Important Notes
The Oxide CLI, Go SDK, and Terraform Provider have been updated for API enhancements described under New Features. Please be sure to upgrade.
System Requirements
Please refer to v1.0.0 release notes.
Installation
Oxide Computer Model 0 must be installed and configured under the guidance of Oxide technicians. The requirement may change in future releases.
Upgrade Compatibility
Upgrade from version 18 or 18.1 is supported. We recommend shutting down all
running instances on the rack before software update commences. Any instances
that aren’t stopped for software update are transitioned to the failed state
when the control plane comes up. They can be configured to start automatically
with auto-restart policy or
they can be started manually by the user.
All existing setup and data (e.g., projects, users, instances) remain intact after the software update.
New Features
Enhanced trust quorum
Trust Quorum is a platform attestation feature of the Oxide rack to protect sensitive data on the rack from both casual theft and casual physical attacks inside the data center. A quorum of servers inside a rack cooperate to securely construct a shared secret that allows rack storage to be unlocked and rack data to be decrypted when certain conditions are met.
The trust quorum mechanism in this release has been enhanced to allow rack secrets to be re-computed after server sled replacement. This removes a previous restriction that limited the number of replaceable "original" sleds (the sleds that hold shares of the rack secrets during rack setup).
The enhanced trust quorum also gates control plane and underlay network access at runtime via remote attestation. Sled-to-sled communication takes place over a mutual TLS connection using PKI baked into the RoT of a sled that ties back to a root manufacturing key. During rack initialization, cold boot, and sled addition, attestation verifies that the expected software is running. If certificate validation or attestation fails at either end of the connection handshake, rack secret shares will not be exchanged.
Read-only distributed disks
Distributed disks may now be created as read-only. Read-only disks are attached to VM instances as read-only block devices and may not be modified by the guest. See the Disks and Snapshots guide for more information on creating and using read-only disks.

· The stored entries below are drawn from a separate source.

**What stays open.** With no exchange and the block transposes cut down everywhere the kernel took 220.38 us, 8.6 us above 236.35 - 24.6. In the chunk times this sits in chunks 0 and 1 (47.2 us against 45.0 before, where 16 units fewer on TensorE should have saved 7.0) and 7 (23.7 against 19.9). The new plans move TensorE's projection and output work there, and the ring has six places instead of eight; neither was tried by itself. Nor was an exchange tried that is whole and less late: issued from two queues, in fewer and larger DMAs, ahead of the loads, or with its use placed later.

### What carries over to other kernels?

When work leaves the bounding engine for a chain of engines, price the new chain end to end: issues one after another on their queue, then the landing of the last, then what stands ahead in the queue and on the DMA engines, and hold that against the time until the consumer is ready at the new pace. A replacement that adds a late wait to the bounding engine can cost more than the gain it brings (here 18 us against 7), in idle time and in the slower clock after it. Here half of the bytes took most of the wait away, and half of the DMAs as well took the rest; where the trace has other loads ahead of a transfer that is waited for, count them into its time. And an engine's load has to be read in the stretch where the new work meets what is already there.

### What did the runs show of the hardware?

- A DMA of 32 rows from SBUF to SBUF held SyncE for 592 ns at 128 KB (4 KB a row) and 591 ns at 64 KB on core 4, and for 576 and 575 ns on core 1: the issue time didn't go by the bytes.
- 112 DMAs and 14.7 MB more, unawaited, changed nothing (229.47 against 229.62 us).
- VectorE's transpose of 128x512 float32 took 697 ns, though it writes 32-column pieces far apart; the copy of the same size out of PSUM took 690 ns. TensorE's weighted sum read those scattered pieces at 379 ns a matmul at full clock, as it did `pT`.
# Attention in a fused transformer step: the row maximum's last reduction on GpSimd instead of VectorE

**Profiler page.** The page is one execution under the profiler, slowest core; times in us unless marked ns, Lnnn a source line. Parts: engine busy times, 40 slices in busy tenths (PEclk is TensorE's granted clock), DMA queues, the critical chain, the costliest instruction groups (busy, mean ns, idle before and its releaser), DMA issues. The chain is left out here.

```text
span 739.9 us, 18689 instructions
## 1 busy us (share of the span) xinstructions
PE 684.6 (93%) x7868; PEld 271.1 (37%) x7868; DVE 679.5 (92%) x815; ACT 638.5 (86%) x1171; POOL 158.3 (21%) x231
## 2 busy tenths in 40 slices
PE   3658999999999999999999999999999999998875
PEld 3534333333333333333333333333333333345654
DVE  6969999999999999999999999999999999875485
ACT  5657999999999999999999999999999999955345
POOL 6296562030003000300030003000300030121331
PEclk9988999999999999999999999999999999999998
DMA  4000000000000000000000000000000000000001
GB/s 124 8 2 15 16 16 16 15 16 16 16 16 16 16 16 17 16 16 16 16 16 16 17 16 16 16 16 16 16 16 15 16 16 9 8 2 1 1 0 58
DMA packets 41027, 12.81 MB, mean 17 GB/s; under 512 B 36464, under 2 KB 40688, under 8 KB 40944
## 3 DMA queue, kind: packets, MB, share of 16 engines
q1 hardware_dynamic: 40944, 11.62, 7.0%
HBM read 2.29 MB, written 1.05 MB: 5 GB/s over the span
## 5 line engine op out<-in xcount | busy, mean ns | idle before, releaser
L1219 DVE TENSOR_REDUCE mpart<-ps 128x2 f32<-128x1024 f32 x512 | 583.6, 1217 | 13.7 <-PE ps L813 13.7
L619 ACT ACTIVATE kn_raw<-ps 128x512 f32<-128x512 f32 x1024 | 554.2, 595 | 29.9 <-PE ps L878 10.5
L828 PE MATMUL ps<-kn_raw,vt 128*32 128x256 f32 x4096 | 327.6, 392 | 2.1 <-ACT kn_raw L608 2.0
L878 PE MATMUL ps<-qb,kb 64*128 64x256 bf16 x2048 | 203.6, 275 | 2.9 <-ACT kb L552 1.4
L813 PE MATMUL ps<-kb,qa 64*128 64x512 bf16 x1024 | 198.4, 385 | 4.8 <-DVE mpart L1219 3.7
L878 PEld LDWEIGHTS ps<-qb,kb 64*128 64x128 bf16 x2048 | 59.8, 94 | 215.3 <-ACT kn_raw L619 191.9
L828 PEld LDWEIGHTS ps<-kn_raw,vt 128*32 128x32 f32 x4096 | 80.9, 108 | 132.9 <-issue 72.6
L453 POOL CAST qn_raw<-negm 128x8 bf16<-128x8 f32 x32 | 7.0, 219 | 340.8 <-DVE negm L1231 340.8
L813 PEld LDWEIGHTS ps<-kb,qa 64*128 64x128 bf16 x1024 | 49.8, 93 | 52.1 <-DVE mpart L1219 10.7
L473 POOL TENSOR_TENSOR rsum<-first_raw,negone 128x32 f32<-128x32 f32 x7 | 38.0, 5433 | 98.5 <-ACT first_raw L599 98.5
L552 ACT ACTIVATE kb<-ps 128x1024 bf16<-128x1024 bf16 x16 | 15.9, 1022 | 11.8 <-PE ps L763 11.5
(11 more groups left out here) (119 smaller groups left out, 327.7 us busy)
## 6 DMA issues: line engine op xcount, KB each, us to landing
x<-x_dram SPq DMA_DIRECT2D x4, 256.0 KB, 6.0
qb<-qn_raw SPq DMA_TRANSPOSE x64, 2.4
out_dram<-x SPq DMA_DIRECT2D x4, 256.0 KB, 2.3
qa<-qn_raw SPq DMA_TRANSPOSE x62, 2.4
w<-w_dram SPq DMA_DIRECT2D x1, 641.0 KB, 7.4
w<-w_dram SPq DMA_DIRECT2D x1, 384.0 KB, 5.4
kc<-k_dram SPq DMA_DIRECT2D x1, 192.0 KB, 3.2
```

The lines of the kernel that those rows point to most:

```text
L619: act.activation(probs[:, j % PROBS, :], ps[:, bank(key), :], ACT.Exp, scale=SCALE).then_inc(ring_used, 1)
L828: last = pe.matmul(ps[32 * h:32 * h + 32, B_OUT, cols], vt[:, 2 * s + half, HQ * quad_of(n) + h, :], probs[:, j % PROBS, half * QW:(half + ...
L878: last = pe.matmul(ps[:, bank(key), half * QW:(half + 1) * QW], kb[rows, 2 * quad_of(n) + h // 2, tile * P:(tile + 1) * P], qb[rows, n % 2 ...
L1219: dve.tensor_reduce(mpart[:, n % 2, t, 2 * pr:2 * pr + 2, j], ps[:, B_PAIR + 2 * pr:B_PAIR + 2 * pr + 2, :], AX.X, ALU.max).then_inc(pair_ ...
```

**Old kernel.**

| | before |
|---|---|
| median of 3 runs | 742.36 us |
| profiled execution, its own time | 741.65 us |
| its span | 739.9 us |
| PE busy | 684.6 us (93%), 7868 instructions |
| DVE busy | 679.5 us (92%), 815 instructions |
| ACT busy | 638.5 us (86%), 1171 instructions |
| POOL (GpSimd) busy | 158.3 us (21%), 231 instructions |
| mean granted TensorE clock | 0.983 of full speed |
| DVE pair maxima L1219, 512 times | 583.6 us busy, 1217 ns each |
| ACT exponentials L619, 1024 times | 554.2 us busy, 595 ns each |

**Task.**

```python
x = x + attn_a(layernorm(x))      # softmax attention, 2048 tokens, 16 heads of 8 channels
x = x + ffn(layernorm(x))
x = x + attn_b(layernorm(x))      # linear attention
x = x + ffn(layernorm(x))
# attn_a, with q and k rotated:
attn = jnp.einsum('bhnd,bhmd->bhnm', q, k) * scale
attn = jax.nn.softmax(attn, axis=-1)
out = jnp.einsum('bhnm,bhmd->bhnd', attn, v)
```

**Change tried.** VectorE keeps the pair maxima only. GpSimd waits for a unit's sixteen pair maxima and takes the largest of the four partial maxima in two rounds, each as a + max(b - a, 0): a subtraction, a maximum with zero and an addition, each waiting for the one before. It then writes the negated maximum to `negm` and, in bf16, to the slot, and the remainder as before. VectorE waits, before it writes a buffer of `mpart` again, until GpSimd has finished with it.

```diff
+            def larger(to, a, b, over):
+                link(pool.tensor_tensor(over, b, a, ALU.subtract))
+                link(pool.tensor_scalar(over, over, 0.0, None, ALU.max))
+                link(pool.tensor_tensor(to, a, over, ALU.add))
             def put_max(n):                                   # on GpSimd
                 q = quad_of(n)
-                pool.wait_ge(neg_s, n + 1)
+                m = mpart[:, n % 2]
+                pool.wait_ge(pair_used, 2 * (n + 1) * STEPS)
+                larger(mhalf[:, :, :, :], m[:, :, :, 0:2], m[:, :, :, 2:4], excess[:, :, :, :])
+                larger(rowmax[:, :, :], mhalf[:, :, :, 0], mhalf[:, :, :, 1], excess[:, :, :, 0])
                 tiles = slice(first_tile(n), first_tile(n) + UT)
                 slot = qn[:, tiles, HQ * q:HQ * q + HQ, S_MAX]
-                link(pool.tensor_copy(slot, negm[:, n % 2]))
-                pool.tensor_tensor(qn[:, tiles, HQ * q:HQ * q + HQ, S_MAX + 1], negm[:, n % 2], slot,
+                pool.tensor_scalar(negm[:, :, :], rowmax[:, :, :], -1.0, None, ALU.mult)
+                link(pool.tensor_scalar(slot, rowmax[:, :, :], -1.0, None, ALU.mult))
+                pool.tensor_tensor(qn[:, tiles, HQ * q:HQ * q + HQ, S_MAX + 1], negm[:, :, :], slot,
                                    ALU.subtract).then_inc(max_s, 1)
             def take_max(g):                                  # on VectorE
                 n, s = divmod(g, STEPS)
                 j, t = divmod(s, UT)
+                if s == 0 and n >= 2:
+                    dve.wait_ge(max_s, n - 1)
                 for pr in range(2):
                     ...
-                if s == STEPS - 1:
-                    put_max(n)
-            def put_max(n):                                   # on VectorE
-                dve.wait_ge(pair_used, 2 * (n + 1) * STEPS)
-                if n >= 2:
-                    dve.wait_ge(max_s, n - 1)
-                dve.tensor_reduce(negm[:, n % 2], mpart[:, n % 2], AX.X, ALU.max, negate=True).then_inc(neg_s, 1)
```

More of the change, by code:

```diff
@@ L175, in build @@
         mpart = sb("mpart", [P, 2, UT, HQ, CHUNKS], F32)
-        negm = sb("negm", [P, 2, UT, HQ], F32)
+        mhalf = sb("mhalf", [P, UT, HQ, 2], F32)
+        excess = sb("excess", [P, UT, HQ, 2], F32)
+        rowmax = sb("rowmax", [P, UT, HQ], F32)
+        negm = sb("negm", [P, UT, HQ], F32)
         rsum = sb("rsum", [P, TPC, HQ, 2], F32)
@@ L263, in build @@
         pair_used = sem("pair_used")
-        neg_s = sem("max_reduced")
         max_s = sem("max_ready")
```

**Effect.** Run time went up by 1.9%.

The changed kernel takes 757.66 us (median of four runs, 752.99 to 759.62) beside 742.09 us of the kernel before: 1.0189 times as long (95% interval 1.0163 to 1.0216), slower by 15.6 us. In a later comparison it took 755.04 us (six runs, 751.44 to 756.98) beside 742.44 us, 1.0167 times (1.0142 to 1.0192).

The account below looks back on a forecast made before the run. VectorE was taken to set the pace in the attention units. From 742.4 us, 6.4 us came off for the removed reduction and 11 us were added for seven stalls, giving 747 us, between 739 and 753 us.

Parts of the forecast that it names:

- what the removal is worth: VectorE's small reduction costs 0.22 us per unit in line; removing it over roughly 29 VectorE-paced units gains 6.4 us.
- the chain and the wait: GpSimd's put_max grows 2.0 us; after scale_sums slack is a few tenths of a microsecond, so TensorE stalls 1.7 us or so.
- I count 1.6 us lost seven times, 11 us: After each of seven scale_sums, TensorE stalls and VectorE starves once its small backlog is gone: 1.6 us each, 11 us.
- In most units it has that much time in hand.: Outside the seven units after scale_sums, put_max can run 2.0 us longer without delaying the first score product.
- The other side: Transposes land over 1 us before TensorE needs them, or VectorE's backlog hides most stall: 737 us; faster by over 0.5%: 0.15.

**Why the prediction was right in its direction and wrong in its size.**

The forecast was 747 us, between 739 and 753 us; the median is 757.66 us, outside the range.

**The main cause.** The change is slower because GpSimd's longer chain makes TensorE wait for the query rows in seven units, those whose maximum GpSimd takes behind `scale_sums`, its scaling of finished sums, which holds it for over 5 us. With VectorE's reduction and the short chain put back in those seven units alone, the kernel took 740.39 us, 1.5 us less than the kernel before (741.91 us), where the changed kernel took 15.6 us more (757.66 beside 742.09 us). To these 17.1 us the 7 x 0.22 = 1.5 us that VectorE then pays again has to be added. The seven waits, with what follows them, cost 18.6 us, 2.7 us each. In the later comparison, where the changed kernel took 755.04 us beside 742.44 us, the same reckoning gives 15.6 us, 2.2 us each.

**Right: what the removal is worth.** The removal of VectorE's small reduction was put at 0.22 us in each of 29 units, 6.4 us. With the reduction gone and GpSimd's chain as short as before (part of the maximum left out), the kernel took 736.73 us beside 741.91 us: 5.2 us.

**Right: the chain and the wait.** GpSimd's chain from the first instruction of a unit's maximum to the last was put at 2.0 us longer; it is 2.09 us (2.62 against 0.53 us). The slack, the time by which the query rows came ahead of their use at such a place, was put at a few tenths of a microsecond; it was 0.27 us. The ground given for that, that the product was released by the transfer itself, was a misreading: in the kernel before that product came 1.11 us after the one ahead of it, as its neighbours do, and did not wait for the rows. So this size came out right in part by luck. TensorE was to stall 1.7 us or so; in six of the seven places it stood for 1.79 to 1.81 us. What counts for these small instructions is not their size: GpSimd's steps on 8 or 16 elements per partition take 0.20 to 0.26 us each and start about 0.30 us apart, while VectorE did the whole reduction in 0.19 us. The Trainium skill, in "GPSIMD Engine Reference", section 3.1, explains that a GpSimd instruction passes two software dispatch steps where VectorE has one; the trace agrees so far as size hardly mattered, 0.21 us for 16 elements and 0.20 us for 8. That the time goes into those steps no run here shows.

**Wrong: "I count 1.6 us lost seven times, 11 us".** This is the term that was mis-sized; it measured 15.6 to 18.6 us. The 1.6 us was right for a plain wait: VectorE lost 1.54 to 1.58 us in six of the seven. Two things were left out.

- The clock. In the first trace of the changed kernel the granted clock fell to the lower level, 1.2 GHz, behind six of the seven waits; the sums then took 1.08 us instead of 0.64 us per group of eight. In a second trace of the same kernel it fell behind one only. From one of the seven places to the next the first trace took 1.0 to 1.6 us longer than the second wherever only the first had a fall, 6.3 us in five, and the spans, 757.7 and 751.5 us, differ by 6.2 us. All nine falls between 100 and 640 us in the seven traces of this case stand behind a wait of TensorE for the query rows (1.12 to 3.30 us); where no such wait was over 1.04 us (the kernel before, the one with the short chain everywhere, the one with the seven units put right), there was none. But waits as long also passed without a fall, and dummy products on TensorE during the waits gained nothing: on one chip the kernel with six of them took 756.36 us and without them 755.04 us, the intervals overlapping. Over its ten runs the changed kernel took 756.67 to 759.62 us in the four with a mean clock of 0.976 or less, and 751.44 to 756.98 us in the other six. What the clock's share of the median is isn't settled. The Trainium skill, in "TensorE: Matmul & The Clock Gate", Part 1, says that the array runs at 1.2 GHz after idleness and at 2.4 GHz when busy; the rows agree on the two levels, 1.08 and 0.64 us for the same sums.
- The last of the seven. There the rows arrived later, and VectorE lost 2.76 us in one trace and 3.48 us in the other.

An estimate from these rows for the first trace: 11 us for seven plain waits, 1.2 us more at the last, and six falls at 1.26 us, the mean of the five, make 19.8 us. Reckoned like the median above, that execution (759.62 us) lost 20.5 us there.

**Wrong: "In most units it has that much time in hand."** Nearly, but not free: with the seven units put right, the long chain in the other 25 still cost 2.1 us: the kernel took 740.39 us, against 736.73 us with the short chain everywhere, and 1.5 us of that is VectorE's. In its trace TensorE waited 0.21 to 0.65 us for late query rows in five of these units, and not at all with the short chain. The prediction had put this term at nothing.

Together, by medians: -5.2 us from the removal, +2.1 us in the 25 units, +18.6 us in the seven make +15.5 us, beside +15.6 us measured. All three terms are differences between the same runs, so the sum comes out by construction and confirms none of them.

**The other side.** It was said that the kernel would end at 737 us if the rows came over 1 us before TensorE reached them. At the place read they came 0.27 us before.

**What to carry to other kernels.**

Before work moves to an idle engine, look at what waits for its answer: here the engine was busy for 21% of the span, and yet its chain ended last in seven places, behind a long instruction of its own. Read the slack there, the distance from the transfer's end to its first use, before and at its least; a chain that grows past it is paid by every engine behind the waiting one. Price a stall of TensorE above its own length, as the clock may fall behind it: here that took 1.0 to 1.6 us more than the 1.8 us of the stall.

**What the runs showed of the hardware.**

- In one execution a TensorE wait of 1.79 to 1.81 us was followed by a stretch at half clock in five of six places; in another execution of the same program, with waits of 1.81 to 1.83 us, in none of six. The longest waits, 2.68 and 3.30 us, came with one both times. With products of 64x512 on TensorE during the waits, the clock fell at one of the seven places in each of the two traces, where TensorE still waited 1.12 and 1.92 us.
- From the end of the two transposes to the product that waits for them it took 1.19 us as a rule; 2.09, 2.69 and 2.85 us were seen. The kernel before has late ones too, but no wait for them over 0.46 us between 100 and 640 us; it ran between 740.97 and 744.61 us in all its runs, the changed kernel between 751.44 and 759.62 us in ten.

Audit log retention period
To prevent the audit log database table from growing unbounded, a 90-day retention period is now in place. Log entries outside of the retention period are permanently removed from the system by a background task. If you rely on retaining the audit log for a longer period, use the API to fetch the audit log on a regular interval. See the Audit Log guide for more detail.
Note that the thousands of disk_bulk_write_import API calls made
during disk import are now excluded from the audit log to reduce noise
(omicron#10045). The
other calls made as part of disk import are still logged.
Web console
In this release we’ve added a light UI theme, support for managing subnet pools and external subnets, a fleet-level access control page highlighting both explicit role assignments and fleet roles mapped from silo roles, and many other small improvements.
Full console changelog
Light mode (console#3061, console#3116, console#3162, console#3138, console#3127, console#3093)
External subnets and subnet pools (console#3039, console#3146, console#3165)
Add many more actions to "Jump To" dialog (console#3129, console#3131, console#3132)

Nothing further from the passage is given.